Monday, January 16, 2006

Gore on Checks and Balances

Al Gore made a pretty strong MLK Day speech accusing Bush of undermining the separation of powers outlined in the Constitution. Here are some highlights:
For more than two centuries, America's freedoms have been preserved in part by our founders' wise decision to separate the aggregate power of our government into three co-equal branches, each of which serves to check and balance the power of the other two.

The principal alternative to democracy throughout history has been the consolidation of virtually all state power in the hands of a single strongman or small group who together exercise that power without the informed consent of the governed.

There have of course been other periods of American history when the Executive Branch claimed new powers that were later seen as excessive and mistaken.

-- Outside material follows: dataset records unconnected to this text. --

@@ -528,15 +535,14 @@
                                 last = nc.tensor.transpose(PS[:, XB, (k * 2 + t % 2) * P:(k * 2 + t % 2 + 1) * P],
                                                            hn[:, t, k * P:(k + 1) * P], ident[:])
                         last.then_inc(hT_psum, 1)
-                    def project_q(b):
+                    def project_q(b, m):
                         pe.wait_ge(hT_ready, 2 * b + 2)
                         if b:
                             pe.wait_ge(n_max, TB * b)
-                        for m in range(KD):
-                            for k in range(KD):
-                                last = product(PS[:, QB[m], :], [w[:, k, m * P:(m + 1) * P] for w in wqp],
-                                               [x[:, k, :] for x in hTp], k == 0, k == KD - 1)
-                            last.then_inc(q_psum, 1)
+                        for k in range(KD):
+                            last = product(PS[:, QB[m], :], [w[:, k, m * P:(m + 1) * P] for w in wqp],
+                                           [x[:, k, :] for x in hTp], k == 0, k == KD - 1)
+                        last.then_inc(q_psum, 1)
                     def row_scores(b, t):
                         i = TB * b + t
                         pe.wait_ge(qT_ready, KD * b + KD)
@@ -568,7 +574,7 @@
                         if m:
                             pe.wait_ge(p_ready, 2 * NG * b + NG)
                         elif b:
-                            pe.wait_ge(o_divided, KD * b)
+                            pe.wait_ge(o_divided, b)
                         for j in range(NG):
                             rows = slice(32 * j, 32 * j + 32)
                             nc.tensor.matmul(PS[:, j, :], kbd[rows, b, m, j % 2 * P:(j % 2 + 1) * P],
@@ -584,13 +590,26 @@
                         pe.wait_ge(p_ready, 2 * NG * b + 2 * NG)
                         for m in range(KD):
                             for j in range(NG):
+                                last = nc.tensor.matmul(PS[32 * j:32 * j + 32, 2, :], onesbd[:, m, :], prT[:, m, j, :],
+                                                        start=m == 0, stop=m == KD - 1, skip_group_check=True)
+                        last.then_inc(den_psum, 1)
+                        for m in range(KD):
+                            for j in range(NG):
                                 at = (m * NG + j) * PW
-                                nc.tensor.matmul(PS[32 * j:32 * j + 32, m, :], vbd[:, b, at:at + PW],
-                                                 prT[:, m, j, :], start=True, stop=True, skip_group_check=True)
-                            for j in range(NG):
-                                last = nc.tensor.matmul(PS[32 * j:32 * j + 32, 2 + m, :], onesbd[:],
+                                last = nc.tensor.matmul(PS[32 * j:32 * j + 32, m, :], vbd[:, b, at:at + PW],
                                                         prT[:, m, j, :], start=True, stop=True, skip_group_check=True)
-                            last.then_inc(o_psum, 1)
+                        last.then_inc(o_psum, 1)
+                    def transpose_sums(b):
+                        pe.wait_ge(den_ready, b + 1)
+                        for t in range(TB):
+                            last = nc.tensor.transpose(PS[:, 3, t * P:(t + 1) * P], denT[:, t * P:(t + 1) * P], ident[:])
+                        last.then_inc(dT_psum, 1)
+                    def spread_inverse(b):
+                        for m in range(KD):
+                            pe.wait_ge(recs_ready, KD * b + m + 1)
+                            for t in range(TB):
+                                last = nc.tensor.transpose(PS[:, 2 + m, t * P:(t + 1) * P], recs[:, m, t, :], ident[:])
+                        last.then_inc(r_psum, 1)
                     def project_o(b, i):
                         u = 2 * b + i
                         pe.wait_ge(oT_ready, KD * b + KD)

Our second president, John Adams, passed the infamous Alien and Sedition Acts and sought to silence and imprison critics and political opponents.

When his successor, Thomas Jefferson, eliminated the abuses he said: "[The essential principles of our Government] form the bright constellation which has gone before us and guided our steps through an age of revolution and reformation... [S]hould we wander from them in moments of error or of alarm, let us hasten to retrace our steps and to regain the road which alone leads to peace, liberty and safety."
Gore gets it right here. Even those who believe national security trumps civil liberties should support Gore’s argument that a president who flaunts the legislative and judicial branches of government is dangerous to our democracy. This is the front on which Democrats should be attacking Bush’s weak justification of his domestic surveillance project.